For a long time there was silence, and Larry Kildene sat with his head drooped on his breast. At last he took up the thread where he had left it. “Two days later I stood in the heavy parlor of that house,–I stood there with their old portraits looking down on me, and my heart was filled with ice–ice and fire. I took what they placed in my arms, and it was–my–little son, but it might have been a stone. It weighed like lead in my arms, that ached with its weight. Might I see her? No. Was she gone? Yes. I laid the weight on the pillow held out to me for it, and turned away. Then Hester came and laid her hand on my arm, but my flesh was numb. I could not feel her touch.

“‘Give him to me, Larry,’ she was saying. ‘I will love him like my own, and he will be a brother to my little son.’ And I gave him into her arms, although I knew even then that he would be brought up to know nothing of his father, as if I had never lived. I gave him into her arms because he had no mother and his father’s heart had gone out of him. I gave him into her arms, because I felt it was all I could do to let his mother have the comfort of knowing that he was not adrift with me–if they do know where she is. For her sake most of all and for the lad’s sake I left him there.

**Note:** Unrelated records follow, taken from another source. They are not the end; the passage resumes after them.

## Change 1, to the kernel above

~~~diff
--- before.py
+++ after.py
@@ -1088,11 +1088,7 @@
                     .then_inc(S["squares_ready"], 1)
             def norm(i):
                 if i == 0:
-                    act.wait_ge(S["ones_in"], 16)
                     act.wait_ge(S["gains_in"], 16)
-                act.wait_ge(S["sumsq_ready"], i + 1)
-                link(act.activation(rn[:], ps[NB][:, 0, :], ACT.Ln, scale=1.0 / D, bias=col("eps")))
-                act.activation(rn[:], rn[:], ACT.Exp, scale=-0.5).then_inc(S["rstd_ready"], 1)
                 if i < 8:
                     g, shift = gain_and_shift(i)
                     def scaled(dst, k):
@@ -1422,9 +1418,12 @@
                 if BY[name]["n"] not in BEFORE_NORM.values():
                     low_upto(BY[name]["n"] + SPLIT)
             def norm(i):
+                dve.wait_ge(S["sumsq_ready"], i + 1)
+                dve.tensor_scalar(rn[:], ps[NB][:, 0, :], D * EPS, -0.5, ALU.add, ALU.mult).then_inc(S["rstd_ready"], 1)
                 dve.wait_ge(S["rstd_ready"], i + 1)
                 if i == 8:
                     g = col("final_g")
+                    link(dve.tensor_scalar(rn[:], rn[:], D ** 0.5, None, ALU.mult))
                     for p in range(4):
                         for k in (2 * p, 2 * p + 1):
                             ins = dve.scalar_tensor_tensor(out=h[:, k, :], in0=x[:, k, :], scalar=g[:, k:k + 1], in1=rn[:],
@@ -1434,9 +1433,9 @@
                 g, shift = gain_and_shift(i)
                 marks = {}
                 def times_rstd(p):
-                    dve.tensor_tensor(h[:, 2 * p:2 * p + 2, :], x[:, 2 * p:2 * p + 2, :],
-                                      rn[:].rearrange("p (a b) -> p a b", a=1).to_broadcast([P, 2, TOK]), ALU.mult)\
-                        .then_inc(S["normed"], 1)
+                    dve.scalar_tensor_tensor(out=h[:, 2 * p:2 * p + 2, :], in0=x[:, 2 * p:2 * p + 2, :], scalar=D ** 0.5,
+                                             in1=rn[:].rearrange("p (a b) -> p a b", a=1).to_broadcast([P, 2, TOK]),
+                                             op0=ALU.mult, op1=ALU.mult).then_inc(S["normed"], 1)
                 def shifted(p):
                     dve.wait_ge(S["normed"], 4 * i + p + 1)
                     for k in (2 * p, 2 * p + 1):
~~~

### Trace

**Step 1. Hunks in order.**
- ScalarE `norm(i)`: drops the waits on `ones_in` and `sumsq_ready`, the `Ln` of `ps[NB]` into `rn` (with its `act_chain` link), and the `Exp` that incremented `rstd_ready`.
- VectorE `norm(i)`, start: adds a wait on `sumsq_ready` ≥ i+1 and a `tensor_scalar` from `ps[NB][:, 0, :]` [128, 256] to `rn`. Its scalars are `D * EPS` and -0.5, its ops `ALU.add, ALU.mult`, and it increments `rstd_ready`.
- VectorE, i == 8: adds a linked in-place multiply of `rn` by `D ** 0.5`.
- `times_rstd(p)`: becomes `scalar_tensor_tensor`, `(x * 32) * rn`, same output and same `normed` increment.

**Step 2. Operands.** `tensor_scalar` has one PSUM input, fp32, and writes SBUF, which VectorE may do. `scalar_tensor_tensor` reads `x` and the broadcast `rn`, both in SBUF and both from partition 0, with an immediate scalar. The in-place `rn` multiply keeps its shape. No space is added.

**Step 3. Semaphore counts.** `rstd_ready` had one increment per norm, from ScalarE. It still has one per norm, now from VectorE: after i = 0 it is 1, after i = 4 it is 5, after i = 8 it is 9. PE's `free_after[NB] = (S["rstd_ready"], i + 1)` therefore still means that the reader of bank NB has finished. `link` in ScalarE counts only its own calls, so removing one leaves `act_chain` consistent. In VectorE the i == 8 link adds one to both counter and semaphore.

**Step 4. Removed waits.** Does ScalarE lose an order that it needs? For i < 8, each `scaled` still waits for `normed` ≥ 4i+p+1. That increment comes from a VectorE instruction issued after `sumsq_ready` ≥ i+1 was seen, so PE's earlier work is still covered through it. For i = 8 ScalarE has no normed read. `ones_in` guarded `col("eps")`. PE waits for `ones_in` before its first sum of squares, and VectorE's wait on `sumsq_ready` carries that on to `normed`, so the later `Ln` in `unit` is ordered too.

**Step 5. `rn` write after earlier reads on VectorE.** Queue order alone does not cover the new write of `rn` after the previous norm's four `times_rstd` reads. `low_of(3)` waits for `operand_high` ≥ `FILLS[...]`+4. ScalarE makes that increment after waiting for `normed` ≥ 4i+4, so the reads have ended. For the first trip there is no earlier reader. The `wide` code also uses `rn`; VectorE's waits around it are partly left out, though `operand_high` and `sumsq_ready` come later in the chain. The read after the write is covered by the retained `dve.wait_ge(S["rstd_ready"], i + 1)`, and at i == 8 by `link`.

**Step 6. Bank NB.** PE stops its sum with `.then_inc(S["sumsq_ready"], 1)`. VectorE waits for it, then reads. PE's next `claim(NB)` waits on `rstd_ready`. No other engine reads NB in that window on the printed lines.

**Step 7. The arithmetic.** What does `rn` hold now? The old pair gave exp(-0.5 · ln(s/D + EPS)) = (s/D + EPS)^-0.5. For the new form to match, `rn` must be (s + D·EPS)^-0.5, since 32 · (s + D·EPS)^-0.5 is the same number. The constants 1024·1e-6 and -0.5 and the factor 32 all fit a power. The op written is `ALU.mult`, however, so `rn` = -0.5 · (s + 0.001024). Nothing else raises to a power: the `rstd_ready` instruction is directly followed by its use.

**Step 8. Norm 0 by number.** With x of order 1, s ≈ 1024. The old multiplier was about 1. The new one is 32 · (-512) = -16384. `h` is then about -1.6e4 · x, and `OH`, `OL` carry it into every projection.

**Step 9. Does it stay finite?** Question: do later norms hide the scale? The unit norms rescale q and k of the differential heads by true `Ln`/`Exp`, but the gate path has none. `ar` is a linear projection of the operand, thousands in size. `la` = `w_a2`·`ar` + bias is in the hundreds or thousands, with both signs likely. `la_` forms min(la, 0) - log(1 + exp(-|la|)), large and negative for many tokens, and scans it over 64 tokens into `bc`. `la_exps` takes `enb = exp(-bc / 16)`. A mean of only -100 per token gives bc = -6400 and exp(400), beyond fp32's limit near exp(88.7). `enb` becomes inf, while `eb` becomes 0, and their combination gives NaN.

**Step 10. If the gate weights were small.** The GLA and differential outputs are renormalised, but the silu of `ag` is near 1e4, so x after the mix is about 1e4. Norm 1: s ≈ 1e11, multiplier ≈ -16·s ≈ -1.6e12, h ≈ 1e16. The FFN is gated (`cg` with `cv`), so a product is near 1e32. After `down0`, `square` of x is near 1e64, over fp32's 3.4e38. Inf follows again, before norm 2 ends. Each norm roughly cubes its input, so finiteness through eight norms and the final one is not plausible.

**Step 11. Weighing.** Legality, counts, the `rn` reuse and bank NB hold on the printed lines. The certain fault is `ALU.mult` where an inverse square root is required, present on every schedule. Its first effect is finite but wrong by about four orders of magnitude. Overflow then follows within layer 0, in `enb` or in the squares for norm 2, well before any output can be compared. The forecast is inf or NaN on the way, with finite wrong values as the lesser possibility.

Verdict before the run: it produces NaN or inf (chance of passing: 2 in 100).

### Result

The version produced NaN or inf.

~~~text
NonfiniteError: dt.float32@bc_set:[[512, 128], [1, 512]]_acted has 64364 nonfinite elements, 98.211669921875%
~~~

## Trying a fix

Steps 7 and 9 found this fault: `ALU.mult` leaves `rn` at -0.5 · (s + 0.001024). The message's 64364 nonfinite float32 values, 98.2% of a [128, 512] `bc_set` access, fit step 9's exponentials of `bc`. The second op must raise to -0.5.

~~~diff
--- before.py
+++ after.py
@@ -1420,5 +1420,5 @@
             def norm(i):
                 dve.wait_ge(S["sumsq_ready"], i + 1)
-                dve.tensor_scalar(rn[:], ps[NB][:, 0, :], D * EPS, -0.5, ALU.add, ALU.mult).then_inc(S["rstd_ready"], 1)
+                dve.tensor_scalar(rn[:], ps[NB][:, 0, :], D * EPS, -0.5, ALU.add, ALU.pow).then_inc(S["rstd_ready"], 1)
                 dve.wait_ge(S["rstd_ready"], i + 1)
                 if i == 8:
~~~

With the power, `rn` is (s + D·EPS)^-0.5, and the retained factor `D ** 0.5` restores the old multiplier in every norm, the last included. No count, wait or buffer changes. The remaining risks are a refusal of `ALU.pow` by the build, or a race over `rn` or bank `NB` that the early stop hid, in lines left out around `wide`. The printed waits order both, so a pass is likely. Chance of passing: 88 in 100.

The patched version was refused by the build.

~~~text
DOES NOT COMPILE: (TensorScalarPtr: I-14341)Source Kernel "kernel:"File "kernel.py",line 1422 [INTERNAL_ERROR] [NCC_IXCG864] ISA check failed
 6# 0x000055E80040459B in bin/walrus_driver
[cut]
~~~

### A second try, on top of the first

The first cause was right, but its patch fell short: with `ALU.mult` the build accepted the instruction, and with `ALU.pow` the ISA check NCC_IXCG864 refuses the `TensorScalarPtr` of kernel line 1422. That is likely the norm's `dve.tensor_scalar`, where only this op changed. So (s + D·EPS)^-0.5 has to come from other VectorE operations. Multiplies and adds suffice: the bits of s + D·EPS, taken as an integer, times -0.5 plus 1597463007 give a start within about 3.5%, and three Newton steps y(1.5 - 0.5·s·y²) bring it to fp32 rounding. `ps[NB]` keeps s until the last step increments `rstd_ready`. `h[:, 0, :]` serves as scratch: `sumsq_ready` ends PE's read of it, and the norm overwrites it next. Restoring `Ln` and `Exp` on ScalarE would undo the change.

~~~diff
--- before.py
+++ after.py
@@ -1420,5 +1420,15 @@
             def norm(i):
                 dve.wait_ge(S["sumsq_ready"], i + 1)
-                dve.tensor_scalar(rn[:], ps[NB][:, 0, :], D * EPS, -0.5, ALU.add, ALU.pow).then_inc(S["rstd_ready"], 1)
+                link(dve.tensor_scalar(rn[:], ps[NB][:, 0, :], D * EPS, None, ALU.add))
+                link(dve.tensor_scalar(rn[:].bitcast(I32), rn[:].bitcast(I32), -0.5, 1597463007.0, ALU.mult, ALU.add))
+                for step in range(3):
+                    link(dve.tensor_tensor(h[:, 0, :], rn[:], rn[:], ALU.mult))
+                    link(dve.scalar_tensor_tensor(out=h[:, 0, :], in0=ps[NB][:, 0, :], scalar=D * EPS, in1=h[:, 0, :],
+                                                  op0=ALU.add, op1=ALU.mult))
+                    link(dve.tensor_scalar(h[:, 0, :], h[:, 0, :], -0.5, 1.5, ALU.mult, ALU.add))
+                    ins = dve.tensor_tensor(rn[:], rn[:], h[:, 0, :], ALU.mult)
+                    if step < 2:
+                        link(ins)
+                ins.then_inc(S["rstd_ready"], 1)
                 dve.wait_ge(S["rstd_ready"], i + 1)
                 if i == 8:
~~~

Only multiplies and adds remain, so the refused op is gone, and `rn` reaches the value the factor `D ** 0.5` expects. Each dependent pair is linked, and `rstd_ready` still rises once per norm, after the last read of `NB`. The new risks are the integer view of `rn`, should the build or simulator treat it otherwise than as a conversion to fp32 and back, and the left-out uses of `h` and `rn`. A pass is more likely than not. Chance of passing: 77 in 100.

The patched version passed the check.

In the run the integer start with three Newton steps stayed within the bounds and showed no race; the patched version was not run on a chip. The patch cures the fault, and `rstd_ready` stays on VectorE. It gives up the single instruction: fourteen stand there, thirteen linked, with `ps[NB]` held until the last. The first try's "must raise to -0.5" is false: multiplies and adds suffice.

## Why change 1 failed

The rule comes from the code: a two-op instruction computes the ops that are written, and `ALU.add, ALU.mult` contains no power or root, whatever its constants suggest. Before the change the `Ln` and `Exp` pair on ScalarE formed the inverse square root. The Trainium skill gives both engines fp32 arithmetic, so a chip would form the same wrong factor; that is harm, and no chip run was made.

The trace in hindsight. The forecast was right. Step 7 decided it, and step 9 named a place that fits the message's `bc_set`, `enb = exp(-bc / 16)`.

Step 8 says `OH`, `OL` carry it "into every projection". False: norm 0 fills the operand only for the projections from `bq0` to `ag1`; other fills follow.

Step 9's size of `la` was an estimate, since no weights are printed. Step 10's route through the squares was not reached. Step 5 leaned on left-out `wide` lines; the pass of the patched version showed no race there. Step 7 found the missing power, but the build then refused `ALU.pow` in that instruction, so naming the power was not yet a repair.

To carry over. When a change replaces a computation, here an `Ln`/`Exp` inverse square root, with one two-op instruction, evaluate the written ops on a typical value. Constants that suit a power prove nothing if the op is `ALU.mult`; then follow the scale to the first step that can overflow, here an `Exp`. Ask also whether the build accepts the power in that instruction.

“Then I knocked about the world a while, and back in Ireland I could not stay, for the haunting thought of her. I could bide nowhere. Then the thought took me that I would get money and take my boy back. A longing for him grew in my heart, and it was all the thought I had, but until I had money I would not return. I went to find a mine of gold. Men were flying West to become rich through the finding of mines of gold, and I joined them. I tried to reach a spot that has since been named Higgins’ Camp, for there it was rumored that gold was to be found in plenty, and missed it. I came here, and here I stayed.”

Now the big man rose to his feet, and looked down on the younger one. He looked kindly. Then, as if seized and shaken by a torrent of impulses which he was trying to hold in check, he spoke tremulously and in suppressed tones.

“I longed for my son, but I tell you this, because there is a strange thing which grasps a man’s soul when he finds gold–as I found it. I came to love it for its own sake. I lived here and stored it up–until I am rich–you may not find many men so rich. I could go back and buy that bank that was Peter Craigmile’s pride–” His voice rose, but he again suppressed it. “I could buy that pitiful little bank a hundred times over. And she–is–gone. I tried to keep her and the remembrance of her in my mind above the gold, but it was like a lunacy upon me. At the last–until I found you there on the verge of death–the gold was always first in my mind, and the triumph of having it. I came to glory in it, and I worked day after day, and often in the night by torches, and all I gathered I hid, and when I was too weary to work, I sat and handled it and felt it fall through my fingers.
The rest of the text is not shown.